How to complete this task:
For each line below with the word "profiler", write out a copy.

Data items:
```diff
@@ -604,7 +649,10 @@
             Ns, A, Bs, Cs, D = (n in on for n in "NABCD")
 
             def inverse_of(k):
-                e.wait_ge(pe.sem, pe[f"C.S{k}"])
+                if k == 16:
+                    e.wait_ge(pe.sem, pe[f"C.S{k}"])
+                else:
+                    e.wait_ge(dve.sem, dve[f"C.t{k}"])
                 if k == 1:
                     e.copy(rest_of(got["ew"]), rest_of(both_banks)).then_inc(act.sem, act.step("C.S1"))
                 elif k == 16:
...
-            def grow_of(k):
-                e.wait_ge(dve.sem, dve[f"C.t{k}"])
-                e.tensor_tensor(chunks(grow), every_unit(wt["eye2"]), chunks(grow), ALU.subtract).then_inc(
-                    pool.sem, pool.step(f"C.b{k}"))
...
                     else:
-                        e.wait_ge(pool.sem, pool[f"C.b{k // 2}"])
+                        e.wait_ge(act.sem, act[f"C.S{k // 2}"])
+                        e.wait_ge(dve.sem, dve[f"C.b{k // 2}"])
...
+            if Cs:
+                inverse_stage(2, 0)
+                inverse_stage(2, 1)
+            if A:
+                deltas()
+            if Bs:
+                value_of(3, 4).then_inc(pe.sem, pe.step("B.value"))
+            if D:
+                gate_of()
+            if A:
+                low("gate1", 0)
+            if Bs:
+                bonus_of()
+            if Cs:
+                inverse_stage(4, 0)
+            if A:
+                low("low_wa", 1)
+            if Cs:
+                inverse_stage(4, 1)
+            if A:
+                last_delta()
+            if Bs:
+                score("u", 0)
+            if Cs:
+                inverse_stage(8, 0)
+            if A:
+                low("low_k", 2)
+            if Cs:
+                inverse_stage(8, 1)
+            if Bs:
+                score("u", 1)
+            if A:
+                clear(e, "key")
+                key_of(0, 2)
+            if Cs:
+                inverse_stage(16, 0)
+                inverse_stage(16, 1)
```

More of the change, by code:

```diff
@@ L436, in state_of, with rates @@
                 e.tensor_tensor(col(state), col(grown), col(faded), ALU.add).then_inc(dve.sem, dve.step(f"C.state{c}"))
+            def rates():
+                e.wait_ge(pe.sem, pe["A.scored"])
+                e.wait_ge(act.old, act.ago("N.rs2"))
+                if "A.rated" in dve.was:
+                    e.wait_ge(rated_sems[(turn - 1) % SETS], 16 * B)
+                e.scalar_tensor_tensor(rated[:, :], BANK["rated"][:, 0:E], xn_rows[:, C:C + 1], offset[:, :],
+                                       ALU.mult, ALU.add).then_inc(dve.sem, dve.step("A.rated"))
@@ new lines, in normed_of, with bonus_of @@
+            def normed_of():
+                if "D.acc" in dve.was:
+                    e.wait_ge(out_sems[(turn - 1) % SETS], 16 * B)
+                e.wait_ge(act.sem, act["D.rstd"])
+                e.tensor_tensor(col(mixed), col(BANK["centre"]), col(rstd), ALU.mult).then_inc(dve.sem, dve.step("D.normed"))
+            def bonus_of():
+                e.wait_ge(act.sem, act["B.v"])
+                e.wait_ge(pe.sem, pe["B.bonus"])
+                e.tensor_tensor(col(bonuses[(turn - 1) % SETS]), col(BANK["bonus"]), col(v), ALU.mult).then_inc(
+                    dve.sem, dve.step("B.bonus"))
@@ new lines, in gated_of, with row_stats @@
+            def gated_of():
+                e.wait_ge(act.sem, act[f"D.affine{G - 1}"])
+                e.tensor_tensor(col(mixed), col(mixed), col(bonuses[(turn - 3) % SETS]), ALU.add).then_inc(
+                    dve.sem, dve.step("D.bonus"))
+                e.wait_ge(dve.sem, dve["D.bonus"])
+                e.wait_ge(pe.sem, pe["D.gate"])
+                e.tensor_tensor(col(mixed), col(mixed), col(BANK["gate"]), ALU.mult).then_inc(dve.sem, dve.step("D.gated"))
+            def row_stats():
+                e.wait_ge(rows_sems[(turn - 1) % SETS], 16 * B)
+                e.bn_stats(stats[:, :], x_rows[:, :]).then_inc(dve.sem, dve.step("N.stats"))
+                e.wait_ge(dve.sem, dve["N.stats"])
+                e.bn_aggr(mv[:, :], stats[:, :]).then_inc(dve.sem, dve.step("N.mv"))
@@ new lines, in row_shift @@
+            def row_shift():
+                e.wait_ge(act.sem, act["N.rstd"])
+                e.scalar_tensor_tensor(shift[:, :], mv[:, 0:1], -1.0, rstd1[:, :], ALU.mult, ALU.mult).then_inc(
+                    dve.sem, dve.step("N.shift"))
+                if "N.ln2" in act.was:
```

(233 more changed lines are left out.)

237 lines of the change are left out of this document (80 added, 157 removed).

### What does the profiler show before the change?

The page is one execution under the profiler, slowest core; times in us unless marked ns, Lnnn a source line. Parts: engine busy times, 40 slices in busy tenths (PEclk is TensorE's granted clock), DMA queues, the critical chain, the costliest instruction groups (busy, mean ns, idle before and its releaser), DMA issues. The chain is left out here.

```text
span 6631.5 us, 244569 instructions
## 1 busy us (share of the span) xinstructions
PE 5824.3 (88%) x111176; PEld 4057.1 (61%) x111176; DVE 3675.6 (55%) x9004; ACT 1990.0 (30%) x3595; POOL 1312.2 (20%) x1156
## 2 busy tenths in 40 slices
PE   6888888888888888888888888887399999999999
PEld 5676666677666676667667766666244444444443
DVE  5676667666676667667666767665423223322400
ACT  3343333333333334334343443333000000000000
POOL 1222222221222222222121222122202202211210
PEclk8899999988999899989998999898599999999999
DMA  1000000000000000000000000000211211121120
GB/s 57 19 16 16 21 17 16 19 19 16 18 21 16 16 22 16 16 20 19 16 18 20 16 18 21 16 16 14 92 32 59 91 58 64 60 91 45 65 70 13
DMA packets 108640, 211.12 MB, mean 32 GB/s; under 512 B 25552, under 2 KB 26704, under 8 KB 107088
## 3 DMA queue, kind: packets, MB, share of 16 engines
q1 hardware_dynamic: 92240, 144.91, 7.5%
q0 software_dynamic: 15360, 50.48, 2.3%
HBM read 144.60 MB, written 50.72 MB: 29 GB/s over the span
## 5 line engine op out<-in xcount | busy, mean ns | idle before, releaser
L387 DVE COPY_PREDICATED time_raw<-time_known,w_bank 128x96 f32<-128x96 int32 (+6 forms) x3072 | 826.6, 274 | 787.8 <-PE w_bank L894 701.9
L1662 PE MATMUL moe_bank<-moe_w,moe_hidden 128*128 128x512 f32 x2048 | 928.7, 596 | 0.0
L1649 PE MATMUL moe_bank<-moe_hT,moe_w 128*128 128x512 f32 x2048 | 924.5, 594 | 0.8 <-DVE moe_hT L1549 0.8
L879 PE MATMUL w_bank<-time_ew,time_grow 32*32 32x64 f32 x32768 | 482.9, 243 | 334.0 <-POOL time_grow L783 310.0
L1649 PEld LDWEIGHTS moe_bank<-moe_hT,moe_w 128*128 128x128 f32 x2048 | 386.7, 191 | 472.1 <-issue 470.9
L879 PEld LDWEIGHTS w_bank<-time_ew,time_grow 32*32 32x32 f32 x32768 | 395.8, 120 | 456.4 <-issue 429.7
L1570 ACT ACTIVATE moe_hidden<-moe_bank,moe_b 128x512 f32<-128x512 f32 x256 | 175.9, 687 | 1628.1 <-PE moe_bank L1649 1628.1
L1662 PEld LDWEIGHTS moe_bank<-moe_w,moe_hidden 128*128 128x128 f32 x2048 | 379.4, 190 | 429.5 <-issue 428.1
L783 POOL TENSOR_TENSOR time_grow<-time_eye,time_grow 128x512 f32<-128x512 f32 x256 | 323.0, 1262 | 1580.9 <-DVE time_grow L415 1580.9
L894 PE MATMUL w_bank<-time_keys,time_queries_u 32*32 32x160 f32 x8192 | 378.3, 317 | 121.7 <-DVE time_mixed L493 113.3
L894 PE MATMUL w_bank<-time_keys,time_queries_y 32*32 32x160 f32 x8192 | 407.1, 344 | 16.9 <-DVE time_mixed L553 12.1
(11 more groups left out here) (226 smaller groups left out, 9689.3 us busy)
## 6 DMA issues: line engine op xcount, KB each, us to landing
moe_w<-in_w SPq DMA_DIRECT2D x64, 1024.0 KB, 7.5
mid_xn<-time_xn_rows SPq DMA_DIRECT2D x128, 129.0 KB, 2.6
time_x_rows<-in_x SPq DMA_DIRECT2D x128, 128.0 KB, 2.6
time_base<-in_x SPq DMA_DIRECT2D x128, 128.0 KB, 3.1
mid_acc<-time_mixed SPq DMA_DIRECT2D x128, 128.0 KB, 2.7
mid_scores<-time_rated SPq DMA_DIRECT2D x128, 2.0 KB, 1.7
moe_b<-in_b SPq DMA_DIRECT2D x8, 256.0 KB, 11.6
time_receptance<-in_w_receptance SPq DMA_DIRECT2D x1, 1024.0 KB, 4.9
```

Response:
### What does the profiler show before the change?
The page is one execution under the profiler, slowest core; times in us unless marked ns, Lnnn a source line. Parts: engine busy times, 40 slices in busy tenths (PEclk is TensorE's granted clock), DMA queues, the critical chain, the costliest instruction groups (busy, mean ns, idle before and its releaser), DMA issues. The chain is left out here.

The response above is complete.